*Instructions for the task*
Below are entries; output exactly the lines from the one with "pe.wait_ge(gram_added, B + 1)" to the one with "pe.wait_ge(ident_ready, 1)", both included, and nothing else.
*** Recorded information Section Begins ***
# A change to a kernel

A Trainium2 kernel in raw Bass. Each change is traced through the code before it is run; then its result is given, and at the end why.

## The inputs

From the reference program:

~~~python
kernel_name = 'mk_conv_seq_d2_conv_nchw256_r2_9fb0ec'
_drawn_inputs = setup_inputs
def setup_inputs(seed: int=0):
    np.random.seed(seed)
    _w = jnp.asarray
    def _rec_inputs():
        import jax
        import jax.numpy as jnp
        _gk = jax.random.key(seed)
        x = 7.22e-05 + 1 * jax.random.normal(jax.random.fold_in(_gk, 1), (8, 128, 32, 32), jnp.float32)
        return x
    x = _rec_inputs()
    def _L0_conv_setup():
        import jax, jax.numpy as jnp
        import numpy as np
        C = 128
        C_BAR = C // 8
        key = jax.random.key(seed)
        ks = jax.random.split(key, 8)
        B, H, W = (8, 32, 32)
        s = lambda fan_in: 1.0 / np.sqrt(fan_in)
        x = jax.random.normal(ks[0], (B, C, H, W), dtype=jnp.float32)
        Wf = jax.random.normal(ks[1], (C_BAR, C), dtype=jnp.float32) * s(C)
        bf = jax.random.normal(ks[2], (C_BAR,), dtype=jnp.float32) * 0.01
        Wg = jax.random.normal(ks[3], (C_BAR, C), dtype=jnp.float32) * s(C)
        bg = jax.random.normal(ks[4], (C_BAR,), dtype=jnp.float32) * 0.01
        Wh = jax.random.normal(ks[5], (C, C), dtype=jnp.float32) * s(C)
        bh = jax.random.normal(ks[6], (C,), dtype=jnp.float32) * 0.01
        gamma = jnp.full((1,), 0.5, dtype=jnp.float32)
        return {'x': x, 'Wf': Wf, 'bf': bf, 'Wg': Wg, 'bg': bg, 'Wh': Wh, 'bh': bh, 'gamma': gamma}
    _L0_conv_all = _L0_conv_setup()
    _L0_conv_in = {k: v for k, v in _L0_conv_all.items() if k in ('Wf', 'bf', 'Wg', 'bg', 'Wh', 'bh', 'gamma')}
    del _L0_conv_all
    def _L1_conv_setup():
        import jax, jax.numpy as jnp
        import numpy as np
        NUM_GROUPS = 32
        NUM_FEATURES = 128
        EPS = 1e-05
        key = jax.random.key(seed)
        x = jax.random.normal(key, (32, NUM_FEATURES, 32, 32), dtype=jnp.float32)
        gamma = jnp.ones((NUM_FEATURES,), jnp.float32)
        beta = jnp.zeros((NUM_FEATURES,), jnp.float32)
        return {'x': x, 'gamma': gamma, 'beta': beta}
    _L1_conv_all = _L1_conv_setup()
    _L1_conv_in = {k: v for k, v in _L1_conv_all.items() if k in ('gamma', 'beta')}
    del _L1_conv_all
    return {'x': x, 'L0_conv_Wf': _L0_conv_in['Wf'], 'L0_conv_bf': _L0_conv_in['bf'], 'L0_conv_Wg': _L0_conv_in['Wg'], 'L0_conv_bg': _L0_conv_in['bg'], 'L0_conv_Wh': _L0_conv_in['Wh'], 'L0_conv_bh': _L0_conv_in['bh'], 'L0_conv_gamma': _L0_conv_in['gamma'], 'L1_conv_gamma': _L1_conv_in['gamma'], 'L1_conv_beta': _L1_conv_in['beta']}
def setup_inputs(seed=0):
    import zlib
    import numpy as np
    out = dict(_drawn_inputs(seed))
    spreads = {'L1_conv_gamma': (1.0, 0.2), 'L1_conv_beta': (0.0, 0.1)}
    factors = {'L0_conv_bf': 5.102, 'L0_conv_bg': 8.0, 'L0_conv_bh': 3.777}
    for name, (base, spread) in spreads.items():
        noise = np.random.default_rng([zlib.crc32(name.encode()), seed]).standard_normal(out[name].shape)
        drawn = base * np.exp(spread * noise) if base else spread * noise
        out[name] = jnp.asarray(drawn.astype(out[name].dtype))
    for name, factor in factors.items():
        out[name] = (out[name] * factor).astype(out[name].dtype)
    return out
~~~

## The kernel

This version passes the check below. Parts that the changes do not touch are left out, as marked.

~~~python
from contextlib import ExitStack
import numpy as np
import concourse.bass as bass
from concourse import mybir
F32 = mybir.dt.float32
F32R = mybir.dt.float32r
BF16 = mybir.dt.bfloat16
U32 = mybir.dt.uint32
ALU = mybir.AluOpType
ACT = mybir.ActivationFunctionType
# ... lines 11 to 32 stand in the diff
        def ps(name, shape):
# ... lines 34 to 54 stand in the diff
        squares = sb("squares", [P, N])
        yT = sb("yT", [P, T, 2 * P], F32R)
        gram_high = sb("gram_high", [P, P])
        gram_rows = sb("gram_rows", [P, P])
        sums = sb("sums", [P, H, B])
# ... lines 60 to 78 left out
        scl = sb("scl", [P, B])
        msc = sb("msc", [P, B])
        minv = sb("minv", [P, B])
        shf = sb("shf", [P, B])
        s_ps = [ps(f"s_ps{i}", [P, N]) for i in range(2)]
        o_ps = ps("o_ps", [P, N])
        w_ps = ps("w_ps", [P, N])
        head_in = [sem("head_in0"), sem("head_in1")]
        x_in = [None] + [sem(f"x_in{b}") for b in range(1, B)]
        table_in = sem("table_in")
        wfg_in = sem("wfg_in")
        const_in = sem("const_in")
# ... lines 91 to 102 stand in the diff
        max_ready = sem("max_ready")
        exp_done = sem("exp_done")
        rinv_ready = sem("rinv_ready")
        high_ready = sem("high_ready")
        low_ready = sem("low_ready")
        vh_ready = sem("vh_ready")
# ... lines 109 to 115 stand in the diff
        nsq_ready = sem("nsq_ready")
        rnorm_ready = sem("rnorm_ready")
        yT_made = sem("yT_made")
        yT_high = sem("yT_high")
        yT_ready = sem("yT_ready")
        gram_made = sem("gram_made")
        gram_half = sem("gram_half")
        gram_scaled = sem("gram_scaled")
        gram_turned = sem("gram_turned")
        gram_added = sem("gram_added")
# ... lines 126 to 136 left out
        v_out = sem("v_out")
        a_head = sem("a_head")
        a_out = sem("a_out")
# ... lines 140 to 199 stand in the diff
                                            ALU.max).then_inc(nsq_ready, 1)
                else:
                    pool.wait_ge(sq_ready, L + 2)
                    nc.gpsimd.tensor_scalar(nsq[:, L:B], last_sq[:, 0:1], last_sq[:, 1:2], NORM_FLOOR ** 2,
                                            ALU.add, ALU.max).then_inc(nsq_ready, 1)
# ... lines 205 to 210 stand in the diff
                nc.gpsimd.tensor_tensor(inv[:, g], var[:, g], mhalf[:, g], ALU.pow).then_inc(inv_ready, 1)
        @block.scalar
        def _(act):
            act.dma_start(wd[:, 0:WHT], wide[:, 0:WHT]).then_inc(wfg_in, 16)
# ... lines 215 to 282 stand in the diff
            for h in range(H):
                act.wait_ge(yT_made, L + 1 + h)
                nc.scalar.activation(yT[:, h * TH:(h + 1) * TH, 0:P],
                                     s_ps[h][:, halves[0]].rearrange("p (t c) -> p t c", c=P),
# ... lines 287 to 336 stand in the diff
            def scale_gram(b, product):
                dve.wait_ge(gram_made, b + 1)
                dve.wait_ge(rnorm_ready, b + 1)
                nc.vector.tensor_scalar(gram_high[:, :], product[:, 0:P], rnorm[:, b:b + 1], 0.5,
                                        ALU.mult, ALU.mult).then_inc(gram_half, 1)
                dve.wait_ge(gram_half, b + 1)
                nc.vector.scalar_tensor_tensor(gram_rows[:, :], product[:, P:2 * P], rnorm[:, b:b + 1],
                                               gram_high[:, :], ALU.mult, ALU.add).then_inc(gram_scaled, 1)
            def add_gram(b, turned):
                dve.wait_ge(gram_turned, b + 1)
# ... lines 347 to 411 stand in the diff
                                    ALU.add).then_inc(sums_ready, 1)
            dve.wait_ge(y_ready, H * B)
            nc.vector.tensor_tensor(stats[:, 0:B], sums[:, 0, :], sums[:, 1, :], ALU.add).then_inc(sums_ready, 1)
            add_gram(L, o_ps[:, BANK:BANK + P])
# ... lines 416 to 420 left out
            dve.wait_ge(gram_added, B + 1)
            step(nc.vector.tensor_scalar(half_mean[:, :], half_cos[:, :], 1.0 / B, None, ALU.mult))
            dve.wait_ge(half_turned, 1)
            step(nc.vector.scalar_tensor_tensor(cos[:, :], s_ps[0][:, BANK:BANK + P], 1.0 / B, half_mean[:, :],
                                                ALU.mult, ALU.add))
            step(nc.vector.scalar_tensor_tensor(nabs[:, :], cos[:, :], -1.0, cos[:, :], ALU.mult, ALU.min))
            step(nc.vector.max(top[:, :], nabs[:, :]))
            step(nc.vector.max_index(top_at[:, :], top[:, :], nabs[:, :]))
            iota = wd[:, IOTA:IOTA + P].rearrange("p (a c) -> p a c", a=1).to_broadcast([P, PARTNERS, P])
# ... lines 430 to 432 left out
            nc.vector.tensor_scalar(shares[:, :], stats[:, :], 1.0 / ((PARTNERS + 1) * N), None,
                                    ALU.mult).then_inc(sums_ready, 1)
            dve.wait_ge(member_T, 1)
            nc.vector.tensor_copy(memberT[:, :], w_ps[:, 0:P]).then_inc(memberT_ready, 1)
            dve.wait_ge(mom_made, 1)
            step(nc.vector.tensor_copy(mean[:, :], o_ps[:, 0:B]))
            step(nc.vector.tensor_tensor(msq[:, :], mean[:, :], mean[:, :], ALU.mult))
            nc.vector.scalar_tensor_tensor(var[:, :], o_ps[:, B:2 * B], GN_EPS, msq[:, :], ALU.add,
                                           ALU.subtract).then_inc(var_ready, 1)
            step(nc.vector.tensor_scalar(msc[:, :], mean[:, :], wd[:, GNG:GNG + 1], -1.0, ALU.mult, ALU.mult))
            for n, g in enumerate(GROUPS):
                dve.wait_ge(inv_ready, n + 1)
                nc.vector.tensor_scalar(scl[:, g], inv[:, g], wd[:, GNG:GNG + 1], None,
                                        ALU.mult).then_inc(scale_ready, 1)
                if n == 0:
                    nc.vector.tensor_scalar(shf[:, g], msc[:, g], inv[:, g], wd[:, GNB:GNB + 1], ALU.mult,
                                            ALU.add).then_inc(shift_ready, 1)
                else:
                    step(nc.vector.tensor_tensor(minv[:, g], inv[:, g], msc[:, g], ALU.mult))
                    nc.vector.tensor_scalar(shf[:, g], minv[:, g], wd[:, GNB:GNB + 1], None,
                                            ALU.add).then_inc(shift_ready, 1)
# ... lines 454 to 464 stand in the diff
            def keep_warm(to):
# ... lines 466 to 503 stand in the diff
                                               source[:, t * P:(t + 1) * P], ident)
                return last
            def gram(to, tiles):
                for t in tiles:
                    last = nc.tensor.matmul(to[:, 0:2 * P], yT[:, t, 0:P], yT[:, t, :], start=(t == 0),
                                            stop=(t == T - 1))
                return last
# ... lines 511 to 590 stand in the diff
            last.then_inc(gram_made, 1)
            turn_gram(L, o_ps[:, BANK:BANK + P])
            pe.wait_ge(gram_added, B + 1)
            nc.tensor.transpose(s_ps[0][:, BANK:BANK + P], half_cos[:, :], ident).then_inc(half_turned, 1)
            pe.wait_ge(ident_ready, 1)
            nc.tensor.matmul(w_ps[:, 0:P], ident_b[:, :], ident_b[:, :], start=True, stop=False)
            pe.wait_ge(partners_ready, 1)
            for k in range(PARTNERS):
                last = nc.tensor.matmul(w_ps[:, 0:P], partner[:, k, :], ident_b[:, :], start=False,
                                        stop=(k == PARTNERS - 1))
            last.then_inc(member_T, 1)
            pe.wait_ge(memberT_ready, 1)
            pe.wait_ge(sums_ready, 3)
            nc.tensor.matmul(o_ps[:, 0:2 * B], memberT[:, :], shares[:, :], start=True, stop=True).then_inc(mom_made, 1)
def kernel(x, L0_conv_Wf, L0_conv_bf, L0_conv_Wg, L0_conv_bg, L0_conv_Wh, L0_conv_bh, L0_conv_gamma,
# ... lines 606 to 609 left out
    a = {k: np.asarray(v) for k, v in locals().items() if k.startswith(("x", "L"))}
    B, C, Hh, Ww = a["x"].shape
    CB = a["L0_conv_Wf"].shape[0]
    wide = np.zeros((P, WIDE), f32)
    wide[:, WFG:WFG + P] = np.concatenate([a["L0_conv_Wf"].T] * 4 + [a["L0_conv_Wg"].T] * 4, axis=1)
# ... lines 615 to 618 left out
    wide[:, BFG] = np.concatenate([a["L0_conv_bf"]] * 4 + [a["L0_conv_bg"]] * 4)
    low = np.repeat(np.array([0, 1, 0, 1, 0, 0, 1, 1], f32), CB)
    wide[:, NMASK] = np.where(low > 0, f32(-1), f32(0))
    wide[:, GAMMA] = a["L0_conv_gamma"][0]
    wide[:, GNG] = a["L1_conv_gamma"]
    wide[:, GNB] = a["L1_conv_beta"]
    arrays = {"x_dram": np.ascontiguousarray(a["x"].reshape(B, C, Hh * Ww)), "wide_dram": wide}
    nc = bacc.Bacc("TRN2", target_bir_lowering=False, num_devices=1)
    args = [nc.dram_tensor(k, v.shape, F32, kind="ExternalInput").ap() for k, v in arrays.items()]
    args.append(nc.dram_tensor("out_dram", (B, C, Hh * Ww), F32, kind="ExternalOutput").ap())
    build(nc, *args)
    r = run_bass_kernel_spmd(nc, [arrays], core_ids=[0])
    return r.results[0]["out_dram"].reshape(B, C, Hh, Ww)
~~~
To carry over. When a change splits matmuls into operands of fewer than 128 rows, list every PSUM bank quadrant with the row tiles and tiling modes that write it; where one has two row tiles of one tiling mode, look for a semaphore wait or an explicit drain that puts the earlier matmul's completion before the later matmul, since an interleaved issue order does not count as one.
*** Recorded information Section Ends ***
*Task result*
            pe.wait_ge(gram_added, B + 1)
            nc.tensor.transpose(s_ps[0][:, BANK:BANK + P], half_cos[:, :], ident).then_inc(half_turned, 1)
            pe.wait_ge(ident_ready, 1)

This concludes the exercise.